Filter the data below for the string "twice" and copy each matching line.

THE INPUT:
#####

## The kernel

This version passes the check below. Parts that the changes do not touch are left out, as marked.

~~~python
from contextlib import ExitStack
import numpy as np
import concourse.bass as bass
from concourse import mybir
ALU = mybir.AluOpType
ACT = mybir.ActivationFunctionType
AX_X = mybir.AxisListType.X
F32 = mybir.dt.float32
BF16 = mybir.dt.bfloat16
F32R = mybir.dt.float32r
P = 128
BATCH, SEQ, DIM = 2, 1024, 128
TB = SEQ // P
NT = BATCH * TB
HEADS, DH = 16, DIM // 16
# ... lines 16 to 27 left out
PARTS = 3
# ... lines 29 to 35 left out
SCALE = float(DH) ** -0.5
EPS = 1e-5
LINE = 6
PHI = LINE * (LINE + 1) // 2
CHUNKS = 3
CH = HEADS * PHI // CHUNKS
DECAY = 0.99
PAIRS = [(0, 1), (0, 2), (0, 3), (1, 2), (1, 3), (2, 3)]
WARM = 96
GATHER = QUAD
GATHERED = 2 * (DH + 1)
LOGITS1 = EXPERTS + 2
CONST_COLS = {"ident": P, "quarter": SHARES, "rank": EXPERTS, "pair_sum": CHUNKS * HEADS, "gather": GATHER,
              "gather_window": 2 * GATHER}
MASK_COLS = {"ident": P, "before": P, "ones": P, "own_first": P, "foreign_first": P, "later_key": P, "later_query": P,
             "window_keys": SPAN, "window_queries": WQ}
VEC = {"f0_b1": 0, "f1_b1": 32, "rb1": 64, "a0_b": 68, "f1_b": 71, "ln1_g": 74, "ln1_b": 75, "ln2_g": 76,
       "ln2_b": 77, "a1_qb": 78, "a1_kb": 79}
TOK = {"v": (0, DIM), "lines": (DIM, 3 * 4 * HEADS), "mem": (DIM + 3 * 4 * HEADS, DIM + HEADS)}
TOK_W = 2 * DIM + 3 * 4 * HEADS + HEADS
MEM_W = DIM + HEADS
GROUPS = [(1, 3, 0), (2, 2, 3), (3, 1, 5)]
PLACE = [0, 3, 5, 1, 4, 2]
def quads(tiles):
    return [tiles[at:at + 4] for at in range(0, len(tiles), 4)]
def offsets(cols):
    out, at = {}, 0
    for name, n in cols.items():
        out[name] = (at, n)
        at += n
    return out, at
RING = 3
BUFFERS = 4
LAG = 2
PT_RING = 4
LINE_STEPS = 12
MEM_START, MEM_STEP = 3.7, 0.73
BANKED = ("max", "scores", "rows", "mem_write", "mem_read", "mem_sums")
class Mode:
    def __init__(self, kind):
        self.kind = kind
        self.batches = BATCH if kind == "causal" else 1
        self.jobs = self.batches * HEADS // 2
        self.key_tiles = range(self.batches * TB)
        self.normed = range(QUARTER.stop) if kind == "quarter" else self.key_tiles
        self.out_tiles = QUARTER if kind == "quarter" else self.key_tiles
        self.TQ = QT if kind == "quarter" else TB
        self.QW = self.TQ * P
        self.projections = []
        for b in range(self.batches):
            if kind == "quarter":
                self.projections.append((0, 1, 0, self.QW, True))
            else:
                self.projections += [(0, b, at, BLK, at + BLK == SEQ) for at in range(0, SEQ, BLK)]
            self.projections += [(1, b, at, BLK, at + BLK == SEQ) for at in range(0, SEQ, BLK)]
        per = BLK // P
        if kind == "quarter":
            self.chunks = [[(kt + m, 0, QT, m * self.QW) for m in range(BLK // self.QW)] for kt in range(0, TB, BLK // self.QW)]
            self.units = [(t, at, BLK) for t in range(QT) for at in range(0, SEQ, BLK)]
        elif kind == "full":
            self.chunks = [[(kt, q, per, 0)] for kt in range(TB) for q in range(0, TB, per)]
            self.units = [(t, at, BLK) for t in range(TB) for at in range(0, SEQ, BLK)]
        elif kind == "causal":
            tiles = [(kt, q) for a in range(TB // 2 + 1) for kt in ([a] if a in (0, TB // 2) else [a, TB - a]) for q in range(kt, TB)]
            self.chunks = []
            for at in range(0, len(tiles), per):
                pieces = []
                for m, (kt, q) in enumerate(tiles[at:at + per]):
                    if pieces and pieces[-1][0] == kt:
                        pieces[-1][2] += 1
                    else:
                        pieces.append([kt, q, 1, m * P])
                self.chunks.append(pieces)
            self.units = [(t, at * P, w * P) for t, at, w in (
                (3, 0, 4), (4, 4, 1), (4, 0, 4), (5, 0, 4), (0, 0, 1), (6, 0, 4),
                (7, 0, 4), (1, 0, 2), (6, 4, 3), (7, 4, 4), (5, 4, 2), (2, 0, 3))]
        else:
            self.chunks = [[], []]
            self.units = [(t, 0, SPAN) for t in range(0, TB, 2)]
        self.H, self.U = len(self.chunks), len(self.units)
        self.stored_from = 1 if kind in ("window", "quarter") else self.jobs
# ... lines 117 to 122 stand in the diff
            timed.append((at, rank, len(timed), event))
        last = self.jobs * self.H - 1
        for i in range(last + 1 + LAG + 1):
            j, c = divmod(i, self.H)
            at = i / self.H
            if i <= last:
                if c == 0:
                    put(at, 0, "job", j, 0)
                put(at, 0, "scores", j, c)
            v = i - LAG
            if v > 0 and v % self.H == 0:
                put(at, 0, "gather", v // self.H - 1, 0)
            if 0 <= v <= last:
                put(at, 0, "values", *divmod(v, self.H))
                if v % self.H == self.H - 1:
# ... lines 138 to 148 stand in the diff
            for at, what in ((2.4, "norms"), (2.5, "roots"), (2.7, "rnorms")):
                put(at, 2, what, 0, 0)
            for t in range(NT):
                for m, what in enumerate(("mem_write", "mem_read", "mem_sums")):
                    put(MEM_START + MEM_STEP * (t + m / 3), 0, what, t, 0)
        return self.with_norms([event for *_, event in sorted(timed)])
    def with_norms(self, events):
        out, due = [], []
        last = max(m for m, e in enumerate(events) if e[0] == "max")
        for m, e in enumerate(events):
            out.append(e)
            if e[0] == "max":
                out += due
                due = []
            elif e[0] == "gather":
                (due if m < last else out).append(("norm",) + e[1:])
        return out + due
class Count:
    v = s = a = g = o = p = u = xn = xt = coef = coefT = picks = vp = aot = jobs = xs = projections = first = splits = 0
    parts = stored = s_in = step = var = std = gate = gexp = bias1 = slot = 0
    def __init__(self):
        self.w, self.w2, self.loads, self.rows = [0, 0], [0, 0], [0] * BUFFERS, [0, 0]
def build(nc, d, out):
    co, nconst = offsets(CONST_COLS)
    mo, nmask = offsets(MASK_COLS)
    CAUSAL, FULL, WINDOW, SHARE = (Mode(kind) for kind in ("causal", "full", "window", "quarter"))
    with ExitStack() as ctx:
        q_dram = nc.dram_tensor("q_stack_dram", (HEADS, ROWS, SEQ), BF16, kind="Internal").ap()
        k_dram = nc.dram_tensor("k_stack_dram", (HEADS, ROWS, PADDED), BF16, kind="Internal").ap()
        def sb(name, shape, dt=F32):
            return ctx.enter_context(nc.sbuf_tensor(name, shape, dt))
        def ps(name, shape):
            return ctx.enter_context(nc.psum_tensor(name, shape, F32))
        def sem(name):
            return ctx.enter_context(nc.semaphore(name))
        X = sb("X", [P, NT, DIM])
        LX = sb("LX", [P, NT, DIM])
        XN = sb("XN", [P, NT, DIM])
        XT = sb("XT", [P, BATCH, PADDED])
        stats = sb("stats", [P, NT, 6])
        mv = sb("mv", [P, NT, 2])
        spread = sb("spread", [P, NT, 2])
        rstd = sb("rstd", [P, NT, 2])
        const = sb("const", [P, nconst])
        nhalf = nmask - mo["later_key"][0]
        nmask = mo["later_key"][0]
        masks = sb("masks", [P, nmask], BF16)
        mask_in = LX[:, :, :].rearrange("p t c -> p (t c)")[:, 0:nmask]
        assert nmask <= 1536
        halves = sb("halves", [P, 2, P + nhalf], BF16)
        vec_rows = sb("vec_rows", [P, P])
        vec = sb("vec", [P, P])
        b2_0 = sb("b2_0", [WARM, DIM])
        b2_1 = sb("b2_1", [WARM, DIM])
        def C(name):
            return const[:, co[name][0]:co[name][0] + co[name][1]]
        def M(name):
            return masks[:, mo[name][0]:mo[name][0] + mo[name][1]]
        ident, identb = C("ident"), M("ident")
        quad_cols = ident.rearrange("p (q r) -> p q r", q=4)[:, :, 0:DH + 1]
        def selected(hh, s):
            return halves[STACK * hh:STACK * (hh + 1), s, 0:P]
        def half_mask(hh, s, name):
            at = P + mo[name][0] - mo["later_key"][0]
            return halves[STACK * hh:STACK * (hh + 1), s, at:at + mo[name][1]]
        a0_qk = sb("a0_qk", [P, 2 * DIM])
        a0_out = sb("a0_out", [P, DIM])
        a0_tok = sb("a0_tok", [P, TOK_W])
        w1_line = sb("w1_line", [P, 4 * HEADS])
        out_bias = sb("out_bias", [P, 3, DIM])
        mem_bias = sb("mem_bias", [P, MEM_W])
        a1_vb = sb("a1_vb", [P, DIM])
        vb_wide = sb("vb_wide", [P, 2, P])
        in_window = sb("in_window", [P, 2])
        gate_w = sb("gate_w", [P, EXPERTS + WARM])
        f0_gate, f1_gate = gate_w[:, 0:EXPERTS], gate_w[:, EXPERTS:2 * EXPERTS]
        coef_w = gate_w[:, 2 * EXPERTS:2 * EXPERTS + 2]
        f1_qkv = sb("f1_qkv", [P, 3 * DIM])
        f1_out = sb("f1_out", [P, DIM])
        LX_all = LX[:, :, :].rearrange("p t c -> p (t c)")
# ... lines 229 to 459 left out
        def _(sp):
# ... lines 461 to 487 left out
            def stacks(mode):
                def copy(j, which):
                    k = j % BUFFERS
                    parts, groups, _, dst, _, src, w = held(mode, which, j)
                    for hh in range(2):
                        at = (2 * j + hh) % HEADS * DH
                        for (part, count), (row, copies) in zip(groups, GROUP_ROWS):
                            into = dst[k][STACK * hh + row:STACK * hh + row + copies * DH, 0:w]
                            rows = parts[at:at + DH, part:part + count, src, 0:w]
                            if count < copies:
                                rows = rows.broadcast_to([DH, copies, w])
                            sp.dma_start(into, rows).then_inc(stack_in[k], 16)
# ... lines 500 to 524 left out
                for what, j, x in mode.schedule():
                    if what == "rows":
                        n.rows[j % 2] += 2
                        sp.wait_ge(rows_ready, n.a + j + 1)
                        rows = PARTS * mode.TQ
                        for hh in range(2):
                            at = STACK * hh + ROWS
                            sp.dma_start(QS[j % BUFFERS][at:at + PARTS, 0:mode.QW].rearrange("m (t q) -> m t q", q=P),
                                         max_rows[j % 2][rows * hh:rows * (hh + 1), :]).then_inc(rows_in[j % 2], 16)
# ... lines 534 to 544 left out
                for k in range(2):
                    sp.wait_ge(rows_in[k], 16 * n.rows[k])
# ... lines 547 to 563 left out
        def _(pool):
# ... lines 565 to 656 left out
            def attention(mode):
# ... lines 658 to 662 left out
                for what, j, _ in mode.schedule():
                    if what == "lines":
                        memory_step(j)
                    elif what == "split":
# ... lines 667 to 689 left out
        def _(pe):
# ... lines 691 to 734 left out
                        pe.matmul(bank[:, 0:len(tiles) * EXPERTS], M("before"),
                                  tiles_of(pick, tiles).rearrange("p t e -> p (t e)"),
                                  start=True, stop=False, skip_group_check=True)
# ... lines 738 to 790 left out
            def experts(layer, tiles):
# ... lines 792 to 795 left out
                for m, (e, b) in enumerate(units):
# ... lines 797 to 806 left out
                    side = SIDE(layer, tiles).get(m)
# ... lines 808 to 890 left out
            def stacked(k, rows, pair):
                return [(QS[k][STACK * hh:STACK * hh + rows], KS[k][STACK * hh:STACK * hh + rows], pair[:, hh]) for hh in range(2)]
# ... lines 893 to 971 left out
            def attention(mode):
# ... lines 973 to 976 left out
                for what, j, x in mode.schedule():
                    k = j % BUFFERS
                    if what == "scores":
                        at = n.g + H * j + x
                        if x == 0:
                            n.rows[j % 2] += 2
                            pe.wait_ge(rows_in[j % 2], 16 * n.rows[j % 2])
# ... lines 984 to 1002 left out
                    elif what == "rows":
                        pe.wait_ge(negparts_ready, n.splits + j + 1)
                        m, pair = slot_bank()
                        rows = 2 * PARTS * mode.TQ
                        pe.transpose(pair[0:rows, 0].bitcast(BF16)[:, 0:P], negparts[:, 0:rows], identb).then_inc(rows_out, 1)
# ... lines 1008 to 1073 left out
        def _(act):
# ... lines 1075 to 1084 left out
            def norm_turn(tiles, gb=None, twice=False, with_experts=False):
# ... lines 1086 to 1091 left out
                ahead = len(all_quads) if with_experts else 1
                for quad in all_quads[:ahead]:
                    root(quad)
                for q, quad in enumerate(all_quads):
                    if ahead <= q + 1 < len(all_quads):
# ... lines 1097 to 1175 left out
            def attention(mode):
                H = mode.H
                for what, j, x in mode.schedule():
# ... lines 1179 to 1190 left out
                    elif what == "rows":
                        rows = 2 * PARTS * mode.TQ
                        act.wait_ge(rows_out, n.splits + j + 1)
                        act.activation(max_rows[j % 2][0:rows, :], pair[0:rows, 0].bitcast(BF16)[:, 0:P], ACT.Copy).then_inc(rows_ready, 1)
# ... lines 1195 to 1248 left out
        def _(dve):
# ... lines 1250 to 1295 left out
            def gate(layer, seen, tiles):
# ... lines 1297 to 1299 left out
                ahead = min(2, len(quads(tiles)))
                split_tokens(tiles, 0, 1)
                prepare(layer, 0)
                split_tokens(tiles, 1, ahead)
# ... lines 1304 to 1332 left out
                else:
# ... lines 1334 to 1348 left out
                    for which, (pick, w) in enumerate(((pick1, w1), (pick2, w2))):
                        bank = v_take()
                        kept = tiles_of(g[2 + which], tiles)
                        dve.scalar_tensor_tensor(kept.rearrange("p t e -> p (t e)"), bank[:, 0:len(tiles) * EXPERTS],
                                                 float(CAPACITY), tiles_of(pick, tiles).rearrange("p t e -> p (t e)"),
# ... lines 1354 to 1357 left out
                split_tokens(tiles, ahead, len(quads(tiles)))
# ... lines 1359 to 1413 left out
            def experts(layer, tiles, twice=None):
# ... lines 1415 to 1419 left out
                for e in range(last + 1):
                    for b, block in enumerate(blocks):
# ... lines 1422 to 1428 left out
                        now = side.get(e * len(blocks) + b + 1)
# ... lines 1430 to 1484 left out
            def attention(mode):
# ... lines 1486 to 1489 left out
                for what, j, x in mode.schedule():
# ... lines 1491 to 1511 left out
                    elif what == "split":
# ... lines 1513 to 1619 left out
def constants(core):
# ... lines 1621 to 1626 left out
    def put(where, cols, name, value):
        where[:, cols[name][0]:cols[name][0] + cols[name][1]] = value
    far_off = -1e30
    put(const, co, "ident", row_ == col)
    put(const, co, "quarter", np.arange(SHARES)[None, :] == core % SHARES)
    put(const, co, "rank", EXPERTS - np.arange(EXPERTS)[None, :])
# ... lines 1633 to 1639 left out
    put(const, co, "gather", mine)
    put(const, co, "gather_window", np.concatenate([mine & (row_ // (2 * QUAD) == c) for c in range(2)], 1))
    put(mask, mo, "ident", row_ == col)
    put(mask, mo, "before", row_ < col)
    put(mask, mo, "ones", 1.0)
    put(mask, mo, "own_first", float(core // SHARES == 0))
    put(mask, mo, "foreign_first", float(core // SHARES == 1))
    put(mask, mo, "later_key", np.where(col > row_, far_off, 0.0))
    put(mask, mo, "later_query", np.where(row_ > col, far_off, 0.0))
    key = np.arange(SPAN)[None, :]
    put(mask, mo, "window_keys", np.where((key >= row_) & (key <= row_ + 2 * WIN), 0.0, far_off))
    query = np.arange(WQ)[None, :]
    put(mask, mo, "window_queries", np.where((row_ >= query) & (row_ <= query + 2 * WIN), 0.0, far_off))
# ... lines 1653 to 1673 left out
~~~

#####

RESPONSE BOX:
            def norm_turn(tiles, gb=None, twice=False, with_experts=False):
            def experts(layer, tiles, twice=None):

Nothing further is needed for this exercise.